This page lists the known bugs rsyslog has to offer. Please note that we also have a bug tracker at sourceforge.net. This list here contains more architectural things while the bug tracker most often lists things that you will actually experience. Please be sure to visit the bug tracker in addition to this list here.
This list has last been updated on 2007-07-30 by Rainer Gerhards.
We have some reports that rsyslogd, if compiled with multi-threading enabled, segfaults in some environments. We are actively looking at fixing this issue, but as it does not occur in our lab environment, that unfortunately takes some time. If you experience a segfault, please report it. As a work-around, you can compile rsyslog without multi-threading:
./configure --disable-pthreads
make clean
make
make install
This somewhat reduces the ability to handle large message bursts, but even in single-threaded mode rsyslogd offers great performance (just think that stock sysklogd has always been using a single thread, only).
Sysklogd does not forward remotely received messages to other network destination except when the -h option is given. This code is currently defunct. No matter if -h is specified or not, messages are ALWAYS forwarded. It is currently under review if the sysklogd's functionality is actually needed. Please see my blog post on this topic for further detail.
If multiple templates with the SAME name are created, all but the first definition is IGNORED. So you can NOT (yet) replace a template definition.

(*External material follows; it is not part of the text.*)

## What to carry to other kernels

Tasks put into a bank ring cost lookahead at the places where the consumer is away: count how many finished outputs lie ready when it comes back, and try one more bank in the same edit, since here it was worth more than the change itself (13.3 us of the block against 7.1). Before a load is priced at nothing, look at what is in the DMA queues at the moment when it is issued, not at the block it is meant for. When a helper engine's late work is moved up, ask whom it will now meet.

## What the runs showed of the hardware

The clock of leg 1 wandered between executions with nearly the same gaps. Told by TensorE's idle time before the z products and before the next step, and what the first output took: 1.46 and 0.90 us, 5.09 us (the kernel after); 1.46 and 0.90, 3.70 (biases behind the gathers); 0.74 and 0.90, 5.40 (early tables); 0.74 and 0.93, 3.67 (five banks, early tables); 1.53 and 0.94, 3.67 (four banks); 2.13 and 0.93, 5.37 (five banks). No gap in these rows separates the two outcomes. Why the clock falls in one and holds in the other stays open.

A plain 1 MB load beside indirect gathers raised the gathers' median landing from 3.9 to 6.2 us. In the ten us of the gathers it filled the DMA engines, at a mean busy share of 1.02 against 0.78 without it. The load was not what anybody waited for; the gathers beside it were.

I also strongly doubt I will ever support this, because it does not make an awful lot of sense (after all, why not use two template names...).
This format is actually not 100% compatible with stock syslogd - the date is missing. Will be fixed soon and can also be fixed just via the proper template. Anyone up for this? ;)
Currently, SIGPIPE is ignored. This is necessary to handle broken TCP connections. We should further look into this issue and see which other ways exist to handle the situation.
If multiple instances are running on a single machine, the one with the -r switch must start first. Also, UDP-based syslog forwarding between the instances does not work. Use TCP instead.